Satyam's network covers 67 countries across six continents. The company employs 53,000 IT professionals across development centers in India, the United States, the United Kingdom, the United Arab Emirates, Canada, Hungary, Singapore, Malaysia, China, Japan, Egypt and Australia. It serves over 654 global companies, 185 of which are Fortune 500 corporations. Satyam has strategic technology and marketing alliances with over 50 companies. Apart from Hyderabad, it has development centers in India at Bangalore, Chennai, Pune, Mumbai, Nagpur, Delhi, Kolkata, Bhubaneswar, and Visakhapatnam.
Satyam accounting scandal:
On 7 January 2009, company Chairman Ramalinga Raju resigned after notifying its board members and the SEBI that he had falsified accounts.Raju affirmed in a letter to the board that neither he nor the managing director had benefited financially from the inflated revenues. He claimed that none of the board members had any knowledge of the situation in which the company was placed. He noted that Satyam's balance sheet as of the September 30, 2008, carried inflated figures for cash and bank balances of INR 5,040 crore (as against INR 5,361 crore reflected in the books).

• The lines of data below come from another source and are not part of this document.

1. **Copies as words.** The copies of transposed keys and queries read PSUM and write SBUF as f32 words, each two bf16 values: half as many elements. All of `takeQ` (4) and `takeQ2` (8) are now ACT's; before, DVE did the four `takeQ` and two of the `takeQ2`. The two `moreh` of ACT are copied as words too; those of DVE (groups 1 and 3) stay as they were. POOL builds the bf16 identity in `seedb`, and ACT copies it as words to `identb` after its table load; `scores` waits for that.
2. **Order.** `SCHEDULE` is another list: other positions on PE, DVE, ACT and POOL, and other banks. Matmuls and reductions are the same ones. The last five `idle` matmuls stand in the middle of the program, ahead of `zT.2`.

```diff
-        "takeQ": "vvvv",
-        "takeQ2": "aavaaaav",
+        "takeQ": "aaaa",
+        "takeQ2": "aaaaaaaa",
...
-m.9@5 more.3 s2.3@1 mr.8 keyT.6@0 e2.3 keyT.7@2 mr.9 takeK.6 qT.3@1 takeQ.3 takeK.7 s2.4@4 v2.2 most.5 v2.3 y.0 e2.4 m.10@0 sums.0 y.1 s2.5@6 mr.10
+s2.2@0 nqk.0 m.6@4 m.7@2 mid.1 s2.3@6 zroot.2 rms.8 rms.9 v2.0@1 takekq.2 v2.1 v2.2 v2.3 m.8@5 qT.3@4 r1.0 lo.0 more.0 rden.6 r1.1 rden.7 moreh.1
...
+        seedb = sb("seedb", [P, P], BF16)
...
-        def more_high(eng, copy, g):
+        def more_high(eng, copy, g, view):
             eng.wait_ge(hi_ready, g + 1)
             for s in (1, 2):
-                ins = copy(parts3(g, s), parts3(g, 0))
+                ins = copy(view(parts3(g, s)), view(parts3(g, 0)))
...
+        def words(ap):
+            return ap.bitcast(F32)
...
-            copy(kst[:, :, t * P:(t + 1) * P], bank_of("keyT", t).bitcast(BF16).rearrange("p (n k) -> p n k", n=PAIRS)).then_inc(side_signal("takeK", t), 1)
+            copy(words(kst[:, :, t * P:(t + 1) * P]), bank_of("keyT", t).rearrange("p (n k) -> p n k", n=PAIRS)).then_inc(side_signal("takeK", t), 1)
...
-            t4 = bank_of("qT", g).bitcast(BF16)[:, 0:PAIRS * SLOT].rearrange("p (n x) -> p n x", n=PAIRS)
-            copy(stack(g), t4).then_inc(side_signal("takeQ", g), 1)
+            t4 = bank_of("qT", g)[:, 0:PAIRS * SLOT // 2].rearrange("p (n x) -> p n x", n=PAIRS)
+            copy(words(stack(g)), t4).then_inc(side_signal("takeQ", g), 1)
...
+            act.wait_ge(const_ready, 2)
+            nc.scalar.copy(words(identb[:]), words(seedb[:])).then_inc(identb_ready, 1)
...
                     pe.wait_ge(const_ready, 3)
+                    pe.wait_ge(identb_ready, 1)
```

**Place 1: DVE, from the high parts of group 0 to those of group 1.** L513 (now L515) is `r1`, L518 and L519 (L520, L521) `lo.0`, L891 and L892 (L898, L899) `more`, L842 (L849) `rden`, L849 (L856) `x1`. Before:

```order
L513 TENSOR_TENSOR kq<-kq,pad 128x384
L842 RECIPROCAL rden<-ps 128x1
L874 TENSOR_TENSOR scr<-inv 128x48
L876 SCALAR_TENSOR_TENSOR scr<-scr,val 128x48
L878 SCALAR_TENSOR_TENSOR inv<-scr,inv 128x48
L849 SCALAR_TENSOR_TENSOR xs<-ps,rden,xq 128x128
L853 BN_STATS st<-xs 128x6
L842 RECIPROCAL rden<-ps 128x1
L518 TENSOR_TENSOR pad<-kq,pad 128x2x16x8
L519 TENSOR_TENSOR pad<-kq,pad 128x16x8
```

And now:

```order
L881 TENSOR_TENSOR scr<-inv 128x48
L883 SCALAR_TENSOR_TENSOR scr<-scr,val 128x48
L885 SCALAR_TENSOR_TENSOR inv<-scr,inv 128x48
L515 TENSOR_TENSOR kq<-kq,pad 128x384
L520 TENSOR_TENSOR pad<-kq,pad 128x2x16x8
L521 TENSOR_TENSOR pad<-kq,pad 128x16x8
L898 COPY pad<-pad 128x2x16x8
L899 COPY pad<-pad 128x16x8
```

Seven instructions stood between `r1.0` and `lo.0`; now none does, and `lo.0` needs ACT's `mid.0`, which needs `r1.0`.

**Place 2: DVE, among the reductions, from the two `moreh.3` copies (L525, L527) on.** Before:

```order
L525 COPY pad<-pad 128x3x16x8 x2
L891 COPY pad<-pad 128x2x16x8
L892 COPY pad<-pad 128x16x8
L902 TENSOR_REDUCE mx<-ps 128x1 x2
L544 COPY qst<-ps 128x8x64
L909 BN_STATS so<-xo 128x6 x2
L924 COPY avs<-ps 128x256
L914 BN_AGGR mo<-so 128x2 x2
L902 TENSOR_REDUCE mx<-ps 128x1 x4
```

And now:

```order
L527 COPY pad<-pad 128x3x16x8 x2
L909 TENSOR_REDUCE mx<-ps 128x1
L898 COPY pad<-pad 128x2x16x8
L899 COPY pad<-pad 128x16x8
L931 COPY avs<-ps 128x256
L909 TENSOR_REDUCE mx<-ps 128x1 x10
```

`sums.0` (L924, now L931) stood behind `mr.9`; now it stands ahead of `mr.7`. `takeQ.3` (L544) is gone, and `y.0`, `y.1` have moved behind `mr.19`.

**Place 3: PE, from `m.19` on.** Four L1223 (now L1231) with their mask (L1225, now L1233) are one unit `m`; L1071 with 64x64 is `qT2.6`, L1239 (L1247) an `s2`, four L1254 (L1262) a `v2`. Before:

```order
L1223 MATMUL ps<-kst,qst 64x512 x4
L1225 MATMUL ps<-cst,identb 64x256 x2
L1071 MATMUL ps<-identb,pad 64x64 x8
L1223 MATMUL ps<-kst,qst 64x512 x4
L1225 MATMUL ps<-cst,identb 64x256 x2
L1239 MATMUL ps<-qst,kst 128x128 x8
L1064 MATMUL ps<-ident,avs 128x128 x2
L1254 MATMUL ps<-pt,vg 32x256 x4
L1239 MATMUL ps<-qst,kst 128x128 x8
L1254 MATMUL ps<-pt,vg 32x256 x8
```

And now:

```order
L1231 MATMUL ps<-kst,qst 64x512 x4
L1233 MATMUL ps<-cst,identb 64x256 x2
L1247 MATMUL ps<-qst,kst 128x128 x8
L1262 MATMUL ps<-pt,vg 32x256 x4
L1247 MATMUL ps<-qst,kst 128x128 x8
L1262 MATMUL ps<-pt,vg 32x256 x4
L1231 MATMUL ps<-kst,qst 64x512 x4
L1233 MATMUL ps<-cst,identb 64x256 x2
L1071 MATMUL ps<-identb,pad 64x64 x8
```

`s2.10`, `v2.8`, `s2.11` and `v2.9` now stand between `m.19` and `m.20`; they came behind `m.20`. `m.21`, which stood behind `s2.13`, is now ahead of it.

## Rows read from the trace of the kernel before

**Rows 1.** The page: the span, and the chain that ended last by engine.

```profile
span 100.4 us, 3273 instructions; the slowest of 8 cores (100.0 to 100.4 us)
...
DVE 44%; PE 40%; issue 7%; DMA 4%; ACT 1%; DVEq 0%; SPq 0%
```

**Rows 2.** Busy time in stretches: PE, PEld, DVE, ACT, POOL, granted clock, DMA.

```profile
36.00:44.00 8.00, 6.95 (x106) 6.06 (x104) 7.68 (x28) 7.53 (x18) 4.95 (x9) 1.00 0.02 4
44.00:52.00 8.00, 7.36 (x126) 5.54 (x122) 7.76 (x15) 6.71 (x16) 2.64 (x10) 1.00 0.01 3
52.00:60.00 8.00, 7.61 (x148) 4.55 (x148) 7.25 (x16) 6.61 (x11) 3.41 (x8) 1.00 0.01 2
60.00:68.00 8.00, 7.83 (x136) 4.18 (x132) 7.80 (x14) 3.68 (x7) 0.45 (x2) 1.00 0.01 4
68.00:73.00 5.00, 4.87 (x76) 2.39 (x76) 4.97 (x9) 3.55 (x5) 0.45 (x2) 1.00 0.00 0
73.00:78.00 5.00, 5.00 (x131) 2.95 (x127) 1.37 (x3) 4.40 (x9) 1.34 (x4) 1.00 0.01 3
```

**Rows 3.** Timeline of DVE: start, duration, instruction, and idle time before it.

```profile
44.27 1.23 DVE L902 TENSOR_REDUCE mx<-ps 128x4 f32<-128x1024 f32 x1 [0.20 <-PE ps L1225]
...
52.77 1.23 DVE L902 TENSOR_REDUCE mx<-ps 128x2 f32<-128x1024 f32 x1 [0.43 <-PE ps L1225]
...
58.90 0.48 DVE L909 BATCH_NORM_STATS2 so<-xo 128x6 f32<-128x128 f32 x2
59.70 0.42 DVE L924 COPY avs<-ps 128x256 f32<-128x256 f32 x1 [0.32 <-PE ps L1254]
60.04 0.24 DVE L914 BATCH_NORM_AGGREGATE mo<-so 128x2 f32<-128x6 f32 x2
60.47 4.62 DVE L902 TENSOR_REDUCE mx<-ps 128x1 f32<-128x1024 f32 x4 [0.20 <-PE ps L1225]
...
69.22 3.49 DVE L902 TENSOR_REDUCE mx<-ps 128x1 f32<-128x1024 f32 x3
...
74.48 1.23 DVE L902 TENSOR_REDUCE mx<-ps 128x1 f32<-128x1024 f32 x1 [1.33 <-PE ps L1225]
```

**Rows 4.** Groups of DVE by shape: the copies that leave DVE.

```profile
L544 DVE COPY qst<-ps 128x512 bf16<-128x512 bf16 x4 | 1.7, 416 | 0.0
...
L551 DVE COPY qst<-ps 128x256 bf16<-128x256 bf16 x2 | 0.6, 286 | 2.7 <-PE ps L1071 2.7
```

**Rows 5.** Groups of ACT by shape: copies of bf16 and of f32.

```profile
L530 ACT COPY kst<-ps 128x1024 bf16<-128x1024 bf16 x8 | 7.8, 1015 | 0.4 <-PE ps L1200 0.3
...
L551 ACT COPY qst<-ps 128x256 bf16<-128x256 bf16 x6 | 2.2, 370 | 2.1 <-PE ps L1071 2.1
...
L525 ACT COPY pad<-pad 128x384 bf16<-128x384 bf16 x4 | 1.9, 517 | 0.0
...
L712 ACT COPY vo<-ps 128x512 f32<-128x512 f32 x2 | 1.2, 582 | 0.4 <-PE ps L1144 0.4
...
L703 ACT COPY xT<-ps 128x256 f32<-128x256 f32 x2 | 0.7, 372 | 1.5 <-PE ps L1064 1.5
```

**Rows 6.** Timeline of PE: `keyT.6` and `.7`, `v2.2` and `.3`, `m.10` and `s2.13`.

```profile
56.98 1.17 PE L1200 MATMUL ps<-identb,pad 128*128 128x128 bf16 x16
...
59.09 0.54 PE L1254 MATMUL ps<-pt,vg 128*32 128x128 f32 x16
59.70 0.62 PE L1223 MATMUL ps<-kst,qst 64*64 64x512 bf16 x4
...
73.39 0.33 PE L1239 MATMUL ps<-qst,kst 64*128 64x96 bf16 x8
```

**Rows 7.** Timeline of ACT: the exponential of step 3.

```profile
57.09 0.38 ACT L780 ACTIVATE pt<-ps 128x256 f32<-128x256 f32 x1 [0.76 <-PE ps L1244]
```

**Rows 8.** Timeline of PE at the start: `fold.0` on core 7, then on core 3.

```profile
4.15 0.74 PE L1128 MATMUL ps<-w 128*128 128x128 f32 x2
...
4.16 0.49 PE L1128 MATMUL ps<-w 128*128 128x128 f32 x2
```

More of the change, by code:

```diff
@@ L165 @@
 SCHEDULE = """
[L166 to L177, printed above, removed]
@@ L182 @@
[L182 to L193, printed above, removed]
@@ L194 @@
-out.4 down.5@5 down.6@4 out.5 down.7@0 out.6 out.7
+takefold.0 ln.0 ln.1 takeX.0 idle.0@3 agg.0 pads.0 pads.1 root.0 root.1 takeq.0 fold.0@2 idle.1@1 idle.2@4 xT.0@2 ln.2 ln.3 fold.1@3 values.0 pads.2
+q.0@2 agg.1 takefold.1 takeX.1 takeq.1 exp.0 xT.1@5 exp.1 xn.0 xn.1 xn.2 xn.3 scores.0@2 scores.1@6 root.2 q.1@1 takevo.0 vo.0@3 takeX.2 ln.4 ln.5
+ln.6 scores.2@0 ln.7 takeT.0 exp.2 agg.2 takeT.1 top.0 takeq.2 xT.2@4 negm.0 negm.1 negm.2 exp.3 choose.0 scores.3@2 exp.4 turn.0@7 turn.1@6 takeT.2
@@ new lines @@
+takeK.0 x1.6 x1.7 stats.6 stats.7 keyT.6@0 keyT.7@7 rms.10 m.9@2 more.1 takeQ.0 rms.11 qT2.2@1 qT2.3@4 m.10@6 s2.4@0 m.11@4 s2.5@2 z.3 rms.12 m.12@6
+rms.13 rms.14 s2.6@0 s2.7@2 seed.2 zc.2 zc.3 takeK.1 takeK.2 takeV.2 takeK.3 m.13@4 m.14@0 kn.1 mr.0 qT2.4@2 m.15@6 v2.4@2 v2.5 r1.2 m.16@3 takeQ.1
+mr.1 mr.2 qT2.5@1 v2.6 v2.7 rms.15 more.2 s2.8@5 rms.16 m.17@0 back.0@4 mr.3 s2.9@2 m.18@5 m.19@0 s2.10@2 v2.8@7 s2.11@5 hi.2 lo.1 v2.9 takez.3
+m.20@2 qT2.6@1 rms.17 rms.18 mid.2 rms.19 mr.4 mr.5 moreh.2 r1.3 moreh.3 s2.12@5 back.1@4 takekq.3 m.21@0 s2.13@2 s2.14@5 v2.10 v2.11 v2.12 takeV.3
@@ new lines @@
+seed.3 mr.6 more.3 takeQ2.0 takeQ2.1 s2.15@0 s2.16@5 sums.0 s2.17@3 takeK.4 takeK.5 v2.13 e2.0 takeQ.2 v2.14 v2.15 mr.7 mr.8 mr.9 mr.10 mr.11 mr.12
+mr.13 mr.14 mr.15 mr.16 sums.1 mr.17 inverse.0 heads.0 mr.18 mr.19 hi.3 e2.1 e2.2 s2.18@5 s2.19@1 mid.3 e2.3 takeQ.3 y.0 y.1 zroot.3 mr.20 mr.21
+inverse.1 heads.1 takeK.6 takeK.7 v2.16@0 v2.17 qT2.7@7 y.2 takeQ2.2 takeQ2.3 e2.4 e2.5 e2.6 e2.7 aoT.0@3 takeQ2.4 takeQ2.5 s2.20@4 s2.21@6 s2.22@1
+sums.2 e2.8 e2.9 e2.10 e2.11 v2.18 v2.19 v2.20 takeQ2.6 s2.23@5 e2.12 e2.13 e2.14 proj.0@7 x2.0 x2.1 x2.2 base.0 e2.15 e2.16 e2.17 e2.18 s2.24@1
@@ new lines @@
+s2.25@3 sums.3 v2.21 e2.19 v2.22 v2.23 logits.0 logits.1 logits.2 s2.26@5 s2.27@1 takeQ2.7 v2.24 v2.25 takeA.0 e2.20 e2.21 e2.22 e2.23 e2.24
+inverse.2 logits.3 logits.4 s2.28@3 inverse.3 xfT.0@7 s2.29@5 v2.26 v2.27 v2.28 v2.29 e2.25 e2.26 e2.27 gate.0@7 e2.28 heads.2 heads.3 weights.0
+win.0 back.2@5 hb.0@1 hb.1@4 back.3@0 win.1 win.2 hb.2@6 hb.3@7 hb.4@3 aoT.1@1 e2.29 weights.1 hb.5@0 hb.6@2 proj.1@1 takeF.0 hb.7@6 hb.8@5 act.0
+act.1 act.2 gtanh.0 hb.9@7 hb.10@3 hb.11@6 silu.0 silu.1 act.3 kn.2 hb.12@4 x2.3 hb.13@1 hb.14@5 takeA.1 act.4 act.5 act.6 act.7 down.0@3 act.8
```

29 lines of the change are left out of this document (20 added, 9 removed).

It carried an accrued interest of INR 376 crore which was non-existent. An understated liability of INR 1,230 crore on account of funds was arranged by himself. An overstated debtors' position of INR 490 crore (as against INR 2,651 crore in the books).
He stated that:
"What started as a marginal gap between actual operating profit and the one reflected in the books of accounts continued to grow over the years. It has attained unmanageable proportions as the size of company operations grew significantly (annualised revenue run rate of Rs 11,276 crore in the September quarter of 2008 and official reserves of Rs 8,392 crore). As the promoters held a small percentage of equity, the concern was that poor performance would result in a takeover, thereby exposing the gap. The aborted Maytas acquisition deal was the last attempt to fill the fictitious assets with real ones. It was like riding a tiger, not knowing how to get off without being eaten.”